Мне позвонил приятель и попросил телефон Эдуарда Успенского. Оказалось, что это нужно одному голландцу, который изготовляет и распространяет по всему миру постеры, а мой знакомый был его представителем в России. Голландец хотел сделать постеры с Чебурашкой. Я позвонил Эдику, однако он отреагировал как-то вяло, сказал без всякого энтузиазма: «Ну дай телефон». И оказался прав: потом я узнал, что у них ничего не вышло из-за проблем с авторскими правами. Мир не увидел постеров с Чебурашкой, а наши авторы не получили ни 50, ни 25, ни каких-либо других процентов.
Пройдут годы, затихнут все нынешние споры и дрязги. Эдуарда Николаевича Успенского будут оценивать наши потомки, и оценивать по делам. Он вошёл в мир детей, да и взрослых, стал частью их сознания своими героями, остроумными фразами, песнями, которые поются, когда хочется петь. Я встречал людей, которые говорили прямо цитатами из Успенского. Да, он именно – часть нашего мира, и без него этот мир уже не может существовать.
Григорий Остер
Из интервью…
– Две литературные школы в России – ещё, пожалуй, и третья, то есть фантастика – созданы советской властью и цензурой: всё, чему не давали существовать, уходило либо в детскую литературу, либо в переводы. Юрий Коваль начинал как потрясающий взрослый прозаик, Эдуард Успенский – как взрослый сатирик. Генрих Сапгир – сложнейший авангардный поэт. Валентин Берестов. Борис Заходер. Да мало ли! Десятки серьёзных писателей спрятались в нишах детской поэзии, и это, как я теперь понимаю, к лучшему. Если действительно хочешь изменить что-то – начинать надо с детей. И Норштейн прятался в кукольной детской мультипликации, когда ему не давали запускаться со своими гениальными взрослыми фильмами. Ведь всю пластику Удава, Мартышки и Слонёнка придумал он. Я написал в сценарии, что Удав кладёт голову на хвост в позе роденовского мыслителя, но даже не представлял себе, что это можно так гениально осуществить.

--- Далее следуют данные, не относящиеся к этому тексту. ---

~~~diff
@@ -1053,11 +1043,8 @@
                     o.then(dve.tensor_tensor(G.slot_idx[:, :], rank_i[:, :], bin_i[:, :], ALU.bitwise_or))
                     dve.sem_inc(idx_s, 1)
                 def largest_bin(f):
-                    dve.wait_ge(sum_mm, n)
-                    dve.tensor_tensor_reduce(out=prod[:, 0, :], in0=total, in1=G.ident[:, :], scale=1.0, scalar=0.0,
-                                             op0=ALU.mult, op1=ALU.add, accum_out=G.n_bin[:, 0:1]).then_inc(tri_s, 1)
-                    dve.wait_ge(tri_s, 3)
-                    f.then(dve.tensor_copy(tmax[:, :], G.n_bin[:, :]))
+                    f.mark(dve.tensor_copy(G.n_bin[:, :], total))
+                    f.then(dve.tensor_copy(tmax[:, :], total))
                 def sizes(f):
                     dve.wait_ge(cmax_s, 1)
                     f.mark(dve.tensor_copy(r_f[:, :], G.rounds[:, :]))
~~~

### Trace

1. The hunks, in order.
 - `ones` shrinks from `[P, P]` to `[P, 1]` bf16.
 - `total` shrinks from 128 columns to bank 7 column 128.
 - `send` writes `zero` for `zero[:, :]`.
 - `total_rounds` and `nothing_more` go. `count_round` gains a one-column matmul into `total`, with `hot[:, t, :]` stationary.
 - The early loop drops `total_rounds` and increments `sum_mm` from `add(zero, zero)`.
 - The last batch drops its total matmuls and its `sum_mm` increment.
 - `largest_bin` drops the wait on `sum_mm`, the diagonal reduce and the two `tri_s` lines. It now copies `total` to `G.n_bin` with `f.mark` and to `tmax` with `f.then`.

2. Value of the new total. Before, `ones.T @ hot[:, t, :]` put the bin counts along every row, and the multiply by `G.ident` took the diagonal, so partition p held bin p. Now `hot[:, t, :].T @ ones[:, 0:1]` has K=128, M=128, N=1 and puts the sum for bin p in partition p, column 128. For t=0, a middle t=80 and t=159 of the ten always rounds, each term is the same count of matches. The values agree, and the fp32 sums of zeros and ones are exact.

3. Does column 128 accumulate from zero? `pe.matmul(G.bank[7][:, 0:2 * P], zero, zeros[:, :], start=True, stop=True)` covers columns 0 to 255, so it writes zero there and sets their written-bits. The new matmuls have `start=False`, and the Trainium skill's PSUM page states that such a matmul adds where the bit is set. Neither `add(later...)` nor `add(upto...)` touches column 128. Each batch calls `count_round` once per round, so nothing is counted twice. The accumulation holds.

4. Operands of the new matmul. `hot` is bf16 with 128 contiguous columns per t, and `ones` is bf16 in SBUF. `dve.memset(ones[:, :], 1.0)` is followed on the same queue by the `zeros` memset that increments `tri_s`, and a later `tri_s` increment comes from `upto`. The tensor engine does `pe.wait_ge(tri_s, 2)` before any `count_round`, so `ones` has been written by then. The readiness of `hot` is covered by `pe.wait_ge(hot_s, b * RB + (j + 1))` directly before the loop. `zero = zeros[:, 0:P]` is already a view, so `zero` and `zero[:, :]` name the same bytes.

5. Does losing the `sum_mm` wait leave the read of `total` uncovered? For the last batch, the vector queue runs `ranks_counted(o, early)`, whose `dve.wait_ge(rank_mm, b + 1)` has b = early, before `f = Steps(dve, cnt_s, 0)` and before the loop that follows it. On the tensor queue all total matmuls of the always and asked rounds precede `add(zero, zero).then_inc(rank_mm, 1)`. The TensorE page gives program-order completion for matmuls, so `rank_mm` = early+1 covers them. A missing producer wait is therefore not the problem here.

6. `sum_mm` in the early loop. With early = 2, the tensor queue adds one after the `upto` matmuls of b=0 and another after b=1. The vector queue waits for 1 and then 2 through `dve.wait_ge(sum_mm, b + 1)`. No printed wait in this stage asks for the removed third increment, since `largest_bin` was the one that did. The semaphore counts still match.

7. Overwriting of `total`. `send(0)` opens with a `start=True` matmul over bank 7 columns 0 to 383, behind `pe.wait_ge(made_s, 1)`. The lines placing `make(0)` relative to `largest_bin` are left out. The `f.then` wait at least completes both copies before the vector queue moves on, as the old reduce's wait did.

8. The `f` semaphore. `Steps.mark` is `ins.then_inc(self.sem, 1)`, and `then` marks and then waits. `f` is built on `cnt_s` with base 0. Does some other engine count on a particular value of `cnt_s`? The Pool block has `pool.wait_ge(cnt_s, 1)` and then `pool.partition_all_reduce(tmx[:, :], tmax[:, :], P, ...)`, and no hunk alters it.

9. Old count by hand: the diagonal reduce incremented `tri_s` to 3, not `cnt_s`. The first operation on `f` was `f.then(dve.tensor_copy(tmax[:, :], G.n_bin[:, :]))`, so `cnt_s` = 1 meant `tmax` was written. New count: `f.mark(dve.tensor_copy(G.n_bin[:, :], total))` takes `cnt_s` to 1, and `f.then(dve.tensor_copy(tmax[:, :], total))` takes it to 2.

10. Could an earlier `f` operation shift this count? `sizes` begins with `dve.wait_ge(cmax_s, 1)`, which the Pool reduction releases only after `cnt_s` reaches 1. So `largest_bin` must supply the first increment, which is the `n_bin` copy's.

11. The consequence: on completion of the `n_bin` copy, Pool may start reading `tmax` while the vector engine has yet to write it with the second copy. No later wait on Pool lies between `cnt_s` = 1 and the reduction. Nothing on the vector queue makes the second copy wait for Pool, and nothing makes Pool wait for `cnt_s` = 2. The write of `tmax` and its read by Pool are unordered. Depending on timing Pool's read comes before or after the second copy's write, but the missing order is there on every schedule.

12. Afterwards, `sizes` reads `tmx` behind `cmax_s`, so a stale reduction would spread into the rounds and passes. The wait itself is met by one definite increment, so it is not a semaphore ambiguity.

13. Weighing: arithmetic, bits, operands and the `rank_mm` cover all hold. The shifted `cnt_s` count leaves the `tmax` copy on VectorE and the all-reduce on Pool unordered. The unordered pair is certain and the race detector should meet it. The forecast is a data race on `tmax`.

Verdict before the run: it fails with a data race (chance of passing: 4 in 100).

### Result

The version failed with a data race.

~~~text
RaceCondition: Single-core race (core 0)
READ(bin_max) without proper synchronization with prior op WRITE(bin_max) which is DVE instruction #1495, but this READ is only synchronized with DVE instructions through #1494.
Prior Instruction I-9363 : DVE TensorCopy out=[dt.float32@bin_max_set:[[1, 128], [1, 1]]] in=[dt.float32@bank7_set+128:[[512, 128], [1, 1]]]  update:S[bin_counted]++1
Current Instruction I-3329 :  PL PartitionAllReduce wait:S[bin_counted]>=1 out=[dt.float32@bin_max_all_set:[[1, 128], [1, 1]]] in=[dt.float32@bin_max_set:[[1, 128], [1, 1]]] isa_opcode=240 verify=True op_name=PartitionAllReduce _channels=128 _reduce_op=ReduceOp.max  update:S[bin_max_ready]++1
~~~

– Ну, во-первых, такая бизнес-хватка есть не у всех детских писателей, а только у меня и Успенского. Причём Эдуард Николаевич выступил в качестве моего учителя на этом нелёгком поприще. Что интересно, он никогда не учил меня писать, но всегда обучал методам подпольной борьбы с чиновниками! Ведь как ещё Пушкин говорил: «Не продается вдохновенье, но можно рукопись продать!»
– О, это целая история! Любой чинуша всегда боится скандала! Его не интересует ни идеология, ни что-либо другое. Он боится лишь одного: потерять своё тёплое место, то самое, что он так хорошо нагрел своей задницей. В этом смысле куда проще было противостоять чиновникам тоталитарным. Они страсть как боялись брать на себя ответственность! Им было удобнее скинуть задачу на кого-то иного. А тот – ещё на кого-то. И так до бесконечности. Вот почему многие книги писателей так долго пролёживали в издательствах, а не выходили в печать. Их же мурыжили по полной программе. Чинушам было куда удобнее ничего вообще не издавать. Они так и думали: «Вот это её сейчас читать, подвергать цензуре. А вдруг крамольное что-то пропущу? Лучше вообще ничего не делать – так спокойнее»… Иногда претензии бывали очень смешные. Из «Простоквашино», например, у Эдика хотели вырезать реплику Шарика о том, что мясо надо покупать в магазине, потому что там костей больше.
Так что скандал с чиновником важно начинать сразу – не сходя так сказать с места. И вот тут Успенскому просто не было равных! Он делал такое мрачное и чуть огорчённое лицо: «Что, печатать не будешь?». И дальше поднимался ор и хай. И чтобы избавиться от бешеного Успенского и меня иже с ним – книгам давали свет. Это же простая психология. Раз кричат – значит, прибежит разбираться начальник. А зачем бюрократу начальник? Вот так и боролись, и нас печатали, даже когда книги вообще больше ни у кого не выходили. Что любопытно, нынешних чиновников скандалом не возьмёшь. Их вообще сейчас ничем нельзя пронять. Они бронированные какие-то! Им всё безразлично. Кроме бабла, которое они всячески гребут под себя. Так что наш боевой опыт, можно сказать, устарел. Приходится крутиться.